This is crucial. We are asked here to firstly be aware of where we are on the spectrum of characteristics. Then we should direct them to the ‘middle’ point, but we do this by being aware of all the points on the spectrum. In fact we may take up different valid points on any spectrum as long as they are expressive of the mean, the average. Rabbi Lamm has transformed the theory of the mean from a cold, mathematical decision making process to one which engages all options and then involves a decision which takes heed of these options. In fact a decision based in moderationism will actual engage both extremes, whereas an extremist will not veer from one side of the argument. I will give you an example from my approach to the issues facing our beloved Israel. I sometimes find myself sympathetic with a more right wing and entrenched view of how Israel should relate to the Palestinian leadership and people. But not always. I often find myself sympathising with a more left wing and dovish approach. Is this because I am indecisive? Maybe. I am more worried about the trap of extremism which blocks one from considering any other valid point of view. But I am not frightened of listening and engaging with diametrically opposed views.

So ‘centrist orthodoxy’ or ‘moderate orthodoxy’ is careful and moderate in the process of making a decision. But when a decision is made it is made with clarity, passion and strength. This approach can equally apply to the realm of halacha. A posek, or halachic decisor will also need to relate in his decision to a multiplicity of opinions before he makes his decision.
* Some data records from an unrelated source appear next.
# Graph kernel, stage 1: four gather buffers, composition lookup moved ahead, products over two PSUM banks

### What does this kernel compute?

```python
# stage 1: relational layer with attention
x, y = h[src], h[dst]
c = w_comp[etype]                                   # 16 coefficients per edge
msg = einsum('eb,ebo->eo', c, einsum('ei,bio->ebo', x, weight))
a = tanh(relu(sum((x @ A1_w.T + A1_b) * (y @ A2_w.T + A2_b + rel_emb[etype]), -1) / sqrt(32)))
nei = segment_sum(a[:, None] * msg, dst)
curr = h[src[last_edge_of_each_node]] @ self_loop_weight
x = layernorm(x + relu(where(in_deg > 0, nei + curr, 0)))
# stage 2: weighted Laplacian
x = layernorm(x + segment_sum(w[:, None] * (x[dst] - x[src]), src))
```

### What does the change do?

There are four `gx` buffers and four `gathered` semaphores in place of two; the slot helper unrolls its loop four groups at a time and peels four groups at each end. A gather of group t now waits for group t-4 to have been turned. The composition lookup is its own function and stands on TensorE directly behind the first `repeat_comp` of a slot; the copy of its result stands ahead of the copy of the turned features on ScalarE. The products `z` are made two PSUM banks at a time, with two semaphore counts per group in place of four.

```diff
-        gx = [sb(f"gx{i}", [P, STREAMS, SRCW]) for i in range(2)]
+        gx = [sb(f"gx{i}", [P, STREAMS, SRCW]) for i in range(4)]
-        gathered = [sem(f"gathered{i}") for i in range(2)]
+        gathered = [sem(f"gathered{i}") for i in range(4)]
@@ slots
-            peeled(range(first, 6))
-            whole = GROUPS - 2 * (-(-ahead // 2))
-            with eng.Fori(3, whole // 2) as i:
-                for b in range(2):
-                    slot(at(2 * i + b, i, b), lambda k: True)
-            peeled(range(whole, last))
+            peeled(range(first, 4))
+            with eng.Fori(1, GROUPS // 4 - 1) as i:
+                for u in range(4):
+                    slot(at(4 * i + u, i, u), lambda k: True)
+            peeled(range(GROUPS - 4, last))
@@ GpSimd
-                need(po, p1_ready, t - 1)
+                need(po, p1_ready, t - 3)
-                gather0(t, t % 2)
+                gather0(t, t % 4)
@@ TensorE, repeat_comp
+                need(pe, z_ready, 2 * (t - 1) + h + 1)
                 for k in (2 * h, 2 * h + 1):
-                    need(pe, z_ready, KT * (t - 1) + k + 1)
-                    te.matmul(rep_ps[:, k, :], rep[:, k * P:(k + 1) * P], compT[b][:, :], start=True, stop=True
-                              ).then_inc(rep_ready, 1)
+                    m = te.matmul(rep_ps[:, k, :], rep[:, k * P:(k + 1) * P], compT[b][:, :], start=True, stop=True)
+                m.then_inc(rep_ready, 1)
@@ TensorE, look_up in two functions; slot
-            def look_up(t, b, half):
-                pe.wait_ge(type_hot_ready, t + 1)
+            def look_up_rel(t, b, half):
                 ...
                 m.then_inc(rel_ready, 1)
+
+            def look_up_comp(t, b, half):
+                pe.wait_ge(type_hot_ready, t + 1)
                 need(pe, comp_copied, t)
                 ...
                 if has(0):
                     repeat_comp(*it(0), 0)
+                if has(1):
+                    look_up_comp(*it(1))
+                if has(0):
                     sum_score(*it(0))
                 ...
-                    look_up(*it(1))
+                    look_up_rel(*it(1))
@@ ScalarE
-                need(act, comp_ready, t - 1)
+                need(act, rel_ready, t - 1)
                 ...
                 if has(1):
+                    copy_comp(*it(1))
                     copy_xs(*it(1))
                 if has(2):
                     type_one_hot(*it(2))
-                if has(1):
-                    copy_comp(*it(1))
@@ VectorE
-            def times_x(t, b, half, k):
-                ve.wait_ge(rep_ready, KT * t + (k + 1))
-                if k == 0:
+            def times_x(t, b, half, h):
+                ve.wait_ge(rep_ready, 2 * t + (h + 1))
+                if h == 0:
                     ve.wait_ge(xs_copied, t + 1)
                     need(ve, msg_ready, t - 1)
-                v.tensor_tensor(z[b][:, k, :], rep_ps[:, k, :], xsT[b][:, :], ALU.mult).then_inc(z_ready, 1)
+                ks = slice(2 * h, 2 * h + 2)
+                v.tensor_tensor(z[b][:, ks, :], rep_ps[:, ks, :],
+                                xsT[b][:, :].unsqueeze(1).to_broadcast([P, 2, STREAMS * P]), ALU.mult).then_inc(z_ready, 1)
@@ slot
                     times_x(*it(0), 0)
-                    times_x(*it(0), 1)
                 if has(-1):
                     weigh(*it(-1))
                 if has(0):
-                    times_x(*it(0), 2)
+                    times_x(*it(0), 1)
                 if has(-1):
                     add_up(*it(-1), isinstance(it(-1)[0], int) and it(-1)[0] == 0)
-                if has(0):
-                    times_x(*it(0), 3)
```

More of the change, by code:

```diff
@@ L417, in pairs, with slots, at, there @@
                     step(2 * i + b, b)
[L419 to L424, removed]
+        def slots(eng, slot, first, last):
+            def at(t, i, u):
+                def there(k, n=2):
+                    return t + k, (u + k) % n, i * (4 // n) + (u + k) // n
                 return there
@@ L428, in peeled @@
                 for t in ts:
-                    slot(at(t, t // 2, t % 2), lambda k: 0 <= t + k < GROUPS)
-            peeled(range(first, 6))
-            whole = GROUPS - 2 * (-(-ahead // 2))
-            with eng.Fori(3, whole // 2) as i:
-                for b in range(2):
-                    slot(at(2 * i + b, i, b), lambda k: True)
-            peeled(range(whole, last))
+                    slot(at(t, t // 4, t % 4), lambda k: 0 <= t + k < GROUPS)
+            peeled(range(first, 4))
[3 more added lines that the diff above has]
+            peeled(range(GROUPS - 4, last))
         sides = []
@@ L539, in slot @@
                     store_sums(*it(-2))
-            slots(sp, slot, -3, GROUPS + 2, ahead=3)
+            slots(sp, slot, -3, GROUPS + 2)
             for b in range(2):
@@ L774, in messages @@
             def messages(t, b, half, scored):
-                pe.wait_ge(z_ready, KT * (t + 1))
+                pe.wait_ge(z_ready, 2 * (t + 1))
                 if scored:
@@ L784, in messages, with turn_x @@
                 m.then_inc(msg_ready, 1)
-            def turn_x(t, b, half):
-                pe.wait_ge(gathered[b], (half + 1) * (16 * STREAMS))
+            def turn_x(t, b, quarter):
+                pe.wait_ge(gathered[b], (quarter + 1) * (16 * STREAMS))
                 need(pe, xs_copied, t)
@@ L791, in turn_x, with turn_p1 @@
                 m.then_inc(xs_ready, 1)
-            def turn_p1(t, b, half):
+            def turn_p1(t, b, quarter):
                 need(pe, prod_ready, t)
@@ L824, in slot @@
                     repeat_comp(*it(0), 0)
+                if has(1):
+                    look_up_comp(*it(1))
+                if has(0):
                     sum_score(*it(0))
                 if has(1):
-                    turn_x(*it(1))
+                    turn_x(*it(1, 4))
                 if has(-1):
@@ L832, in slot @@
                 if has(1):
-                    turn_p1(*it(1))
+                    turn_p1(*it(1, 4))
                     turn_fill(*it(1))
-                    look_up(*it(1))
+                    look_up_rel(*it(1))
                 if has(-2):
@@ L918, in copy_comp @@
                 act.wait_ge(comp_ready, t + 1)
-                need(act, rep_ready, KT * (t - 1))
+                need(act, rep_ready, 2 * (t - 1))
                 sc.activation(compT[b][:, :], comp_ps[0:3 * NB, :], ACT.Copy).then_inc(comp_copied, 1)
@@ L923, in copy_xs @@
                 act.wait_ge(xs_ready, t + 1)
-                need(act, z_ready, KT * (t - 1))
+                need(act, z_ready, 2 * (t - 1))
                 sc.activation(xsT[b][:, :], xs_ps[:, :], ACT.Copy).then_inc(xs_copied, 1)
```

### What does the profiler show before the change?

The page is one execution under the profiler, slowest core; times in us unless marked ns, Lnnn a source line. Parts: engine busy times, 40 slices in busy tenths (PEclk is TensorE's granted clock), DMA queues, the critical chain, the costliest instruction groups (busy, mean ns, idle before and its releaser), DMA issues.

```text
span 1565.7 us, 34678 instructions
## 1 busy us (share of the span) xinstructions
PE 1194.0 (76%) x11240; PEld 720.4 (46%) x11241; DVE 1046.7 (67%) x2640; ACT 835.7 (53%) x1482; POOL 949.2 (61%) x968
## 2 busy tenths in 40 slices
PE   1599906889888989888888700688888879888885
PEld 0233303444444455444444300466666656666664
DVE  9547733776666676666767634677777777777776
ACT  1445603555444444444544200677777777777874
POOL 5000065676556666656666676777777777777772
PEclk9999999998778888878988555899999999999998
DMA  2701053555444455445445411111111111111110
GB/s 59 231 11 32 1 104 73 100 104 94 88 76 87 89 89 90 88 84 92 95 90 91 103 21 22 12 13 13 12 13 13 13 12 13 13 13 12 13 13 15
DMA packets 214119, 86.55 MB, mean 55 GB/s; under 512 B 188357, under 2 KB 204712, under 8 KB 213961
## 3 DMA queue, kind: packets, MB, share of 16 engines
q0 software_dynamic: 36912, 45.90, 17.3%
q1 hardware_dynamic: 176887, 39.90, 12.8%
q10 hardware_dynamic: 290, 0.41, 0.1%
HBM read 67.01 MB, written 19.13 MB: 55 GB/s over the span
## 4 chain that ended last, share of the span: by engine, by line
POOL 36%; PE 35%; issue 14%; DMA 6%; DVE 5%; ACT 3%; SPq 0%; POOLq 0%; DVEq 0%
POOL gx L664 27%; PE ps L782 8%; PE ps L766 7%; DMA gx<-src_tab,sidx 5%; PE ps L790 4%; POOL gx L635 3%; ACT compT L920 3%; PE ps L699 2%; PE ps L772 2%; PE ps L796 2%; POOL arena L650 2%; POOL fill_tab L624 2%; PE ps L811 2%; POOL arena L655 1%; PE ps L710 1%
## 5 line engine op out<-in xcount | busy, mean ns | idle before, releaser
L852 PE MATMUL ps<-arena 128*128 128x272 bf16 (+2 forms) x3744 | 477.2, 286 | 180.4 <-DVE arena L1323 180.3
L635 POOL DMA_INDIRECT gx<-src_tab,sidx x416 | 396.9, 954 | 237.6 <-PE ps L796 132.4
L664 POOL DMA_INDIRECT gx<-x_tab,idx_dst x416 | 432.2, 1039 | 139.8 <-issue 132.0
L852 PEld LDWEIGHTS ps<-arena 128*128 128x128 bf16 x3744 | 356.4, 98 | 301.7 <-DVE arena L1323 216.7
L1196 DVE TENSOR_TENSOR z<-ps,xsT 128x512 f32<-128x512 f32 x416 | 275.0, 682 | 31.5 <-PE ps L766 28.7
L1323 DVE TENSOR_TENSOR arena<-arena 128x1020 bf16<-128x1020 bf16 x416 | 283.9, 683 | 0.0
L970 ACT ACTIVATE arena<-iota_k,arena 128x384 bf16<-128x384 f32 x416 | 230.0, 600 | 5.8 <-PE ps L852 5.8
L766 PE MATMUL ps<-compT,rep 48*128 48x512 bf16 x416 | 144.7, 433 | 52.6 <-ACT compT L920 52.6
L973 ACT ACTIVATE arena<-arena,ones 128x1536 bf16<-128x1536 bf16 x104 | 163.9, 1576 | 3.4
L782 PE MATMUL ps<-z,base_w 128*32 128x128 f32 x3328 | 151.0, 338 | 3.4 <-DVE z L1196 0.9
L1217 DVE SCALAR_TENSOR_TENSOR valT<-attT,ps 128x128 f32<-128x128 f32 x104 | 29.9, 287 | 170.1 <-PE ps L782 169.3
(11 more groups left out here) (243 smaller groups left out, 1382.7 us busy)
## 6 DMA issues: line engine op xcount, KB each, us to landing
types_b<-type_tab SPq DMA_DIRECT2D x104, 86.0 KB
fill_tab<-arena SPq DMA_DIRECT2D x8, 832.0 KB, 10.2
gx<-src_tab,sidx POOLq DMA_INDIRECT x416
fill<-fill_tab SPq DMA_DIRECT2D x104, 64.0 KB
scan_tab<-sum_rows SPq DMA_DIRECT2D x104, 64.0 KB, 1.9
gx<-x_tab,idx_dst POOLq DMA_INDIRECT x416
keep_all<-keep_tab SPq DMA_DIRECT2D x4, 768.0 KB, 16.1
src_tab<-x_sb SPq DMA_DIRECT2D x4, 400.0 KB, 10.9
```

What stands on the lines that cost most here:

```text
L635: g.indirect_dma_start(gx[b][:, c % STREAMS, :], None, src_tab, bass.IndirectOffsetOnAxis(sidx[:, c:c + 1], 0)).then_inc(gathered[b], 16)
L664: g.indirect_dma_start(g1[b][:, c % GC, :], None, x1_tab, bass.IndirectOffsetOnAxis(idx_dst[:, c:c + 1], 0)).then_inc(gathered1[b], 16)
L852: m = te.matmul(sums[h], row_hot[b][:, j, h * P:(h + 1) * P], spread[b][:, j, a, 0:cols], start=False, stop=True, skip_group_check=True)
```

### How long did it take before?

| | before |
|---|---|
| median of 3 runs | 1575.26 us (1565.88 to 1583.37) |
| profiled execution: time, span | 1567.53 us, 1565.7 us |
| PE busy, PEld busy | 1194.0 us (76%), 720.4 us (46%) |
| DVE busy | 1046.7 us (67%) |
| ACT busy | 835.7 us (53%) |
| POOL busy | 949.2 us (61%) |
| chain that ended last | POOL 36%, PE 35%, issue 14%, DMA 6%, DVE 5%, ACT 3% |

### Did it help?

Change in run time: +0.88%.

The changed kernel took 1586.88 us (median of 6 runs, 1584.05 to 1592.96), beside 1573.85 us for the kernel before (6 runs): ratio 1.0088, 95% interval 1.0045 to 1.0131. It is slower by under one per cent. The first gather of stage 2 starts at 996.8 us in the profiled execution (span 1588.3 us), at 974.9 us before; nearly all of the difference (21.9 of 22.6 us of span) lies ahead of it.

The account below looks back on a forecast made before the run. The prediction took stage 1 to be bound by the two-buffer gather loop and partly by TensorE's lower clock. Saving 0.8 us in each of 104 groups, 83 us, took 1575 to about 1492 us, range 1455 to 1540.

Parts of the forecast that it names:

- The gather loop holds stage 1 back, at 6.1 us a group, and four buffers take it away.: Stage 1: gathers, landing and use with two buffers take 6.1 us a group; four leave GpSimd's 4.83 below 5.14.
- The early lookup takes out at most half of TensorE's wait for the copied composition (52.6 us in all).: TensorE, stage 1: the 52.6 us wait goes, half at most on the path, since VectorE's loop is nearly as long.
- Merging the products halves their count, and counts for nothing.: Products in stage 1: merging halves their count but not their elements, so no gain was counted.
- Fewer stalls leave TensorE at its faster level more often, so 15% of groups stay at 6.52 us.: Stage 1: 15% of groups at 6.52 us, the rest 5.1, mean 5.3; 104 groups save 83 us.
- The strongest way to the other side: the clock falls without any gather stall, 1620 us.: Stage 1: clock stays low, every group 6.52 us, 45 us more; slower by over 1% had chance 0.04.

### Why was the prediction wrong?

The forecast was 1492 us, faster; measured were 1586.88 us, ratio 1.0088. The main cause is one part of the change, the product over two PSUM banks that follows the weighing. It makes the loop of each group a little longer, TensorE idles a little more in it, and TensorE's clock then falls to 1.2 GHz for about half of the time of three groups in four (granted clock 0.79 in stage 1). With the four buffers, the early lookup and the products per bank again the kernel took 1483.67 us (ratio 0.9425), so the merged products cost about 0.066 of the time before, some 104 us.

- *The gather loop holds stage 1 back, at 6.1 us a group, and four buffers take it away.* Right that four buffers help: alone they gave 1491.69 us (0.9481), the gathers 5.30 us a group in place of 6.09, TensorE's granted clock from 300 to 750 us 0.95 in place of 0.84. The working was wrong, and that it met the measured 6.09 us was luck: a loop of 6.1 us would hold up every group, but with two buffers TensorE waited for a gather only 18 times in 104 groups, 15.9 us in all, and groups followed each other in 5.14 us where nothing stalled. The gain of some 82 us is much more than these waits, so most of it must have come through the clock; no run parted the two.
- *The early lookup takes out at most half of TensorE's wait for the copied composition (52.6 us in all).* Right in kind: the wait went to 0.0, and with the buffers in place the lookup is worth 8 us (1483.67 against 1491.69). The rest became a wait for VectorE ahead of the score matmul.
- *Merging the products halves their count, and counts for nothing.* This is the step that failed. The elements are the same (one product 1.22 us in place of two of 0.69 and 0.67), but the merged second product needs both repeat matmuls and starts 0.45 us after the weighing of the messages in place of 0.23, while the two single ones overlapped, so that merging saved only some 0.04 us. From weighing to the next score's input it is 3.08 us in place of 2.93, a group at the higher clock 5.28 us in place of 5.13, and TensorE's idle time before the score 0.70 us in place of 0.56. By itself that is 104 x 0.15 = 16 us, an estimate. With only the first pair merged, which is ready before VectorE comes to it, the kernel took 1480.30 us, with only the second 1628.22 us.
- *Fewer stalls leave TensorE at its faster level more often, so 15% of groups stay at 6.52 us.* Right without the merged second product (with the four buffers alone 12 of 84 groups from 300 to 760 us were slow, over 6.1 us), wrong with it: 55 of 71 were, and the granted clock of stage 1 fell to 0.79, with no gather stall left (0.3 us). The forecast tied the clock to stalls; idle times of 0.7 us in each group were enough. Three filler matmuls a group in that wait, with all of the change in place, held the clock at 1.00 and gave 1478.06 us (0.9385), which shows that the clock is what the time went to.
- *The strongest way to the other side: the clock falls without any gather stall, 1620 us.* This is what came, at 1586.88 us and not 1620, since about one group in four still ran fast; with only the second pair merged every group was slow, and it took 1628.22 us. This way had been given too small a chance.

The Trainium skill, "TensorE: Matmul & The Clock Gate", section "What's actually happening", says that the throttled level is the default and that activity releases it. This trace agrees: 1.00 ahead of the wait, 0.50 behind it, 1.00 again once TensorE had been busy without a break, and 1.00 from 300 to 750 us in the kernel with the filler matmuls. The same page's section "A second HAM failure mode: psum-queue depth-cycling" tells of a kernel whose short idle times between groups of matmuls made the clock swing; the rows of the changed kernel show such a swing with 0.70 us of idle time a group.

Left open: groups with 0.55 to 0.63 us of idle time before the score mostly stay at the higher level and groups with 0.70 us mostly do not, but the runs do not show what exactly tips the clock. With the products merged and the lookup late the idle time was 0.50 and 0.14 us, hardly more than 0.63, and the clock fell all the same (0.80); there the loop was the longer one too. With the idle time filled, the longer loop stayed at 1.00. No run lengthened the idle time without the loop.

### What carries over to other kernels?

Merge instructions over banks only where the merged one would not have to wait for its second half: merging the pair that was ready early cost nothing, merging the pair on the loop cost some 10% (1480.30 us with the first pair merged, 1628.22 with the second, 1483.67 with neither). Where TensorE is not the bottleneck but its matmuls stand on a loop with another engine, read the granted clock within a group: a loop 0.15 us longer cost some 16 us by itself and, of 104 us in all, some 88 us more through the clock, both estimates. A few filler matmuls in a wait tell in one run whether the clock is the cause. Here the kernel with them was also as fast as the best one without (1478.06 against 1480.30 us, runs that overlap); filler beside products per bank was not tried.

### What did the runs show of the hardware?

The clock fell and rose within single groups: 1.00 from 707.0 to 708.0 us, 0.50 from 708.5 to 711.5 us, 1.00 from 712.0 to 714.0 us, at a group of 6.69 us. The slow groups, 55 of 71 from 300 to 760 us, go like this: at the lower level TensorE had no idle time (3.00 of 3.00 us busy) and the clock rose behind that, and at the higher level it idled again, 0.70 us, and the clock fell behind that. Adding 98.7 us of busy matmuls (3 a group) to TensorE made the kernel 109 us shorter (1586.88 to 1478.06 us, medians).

And this decision will not always be strict and not always be lenient. The Rav who is a posek may look therefore inconsistent in his approach. He is not. He is carefully weighing up each situation before deciding according to the specific conditions. Here is how Rabbi Lamm puts it:

“A posek is not a computer in human form who accesses his halachic data-base for the relevant and dominant halachic opinions and offers them ‘as is’ without considering minority views and without insight into the unique human situation of the one who posed the questions”.

One small example. In my Synagogue there is a custom, as with many, that milk and milk products should be supervised. I stick by this as I feel that the standards of kashrut in a Synagogue kitchen should be high. But that does not mean to say that I have toyed with the alternative approach. Some have said to me that if one does not allow chocolates from the kashrut guide, one gives the message that they are not kosher enough. Possibly, yes. I do not reject this view, but after weighing things up another view is taken.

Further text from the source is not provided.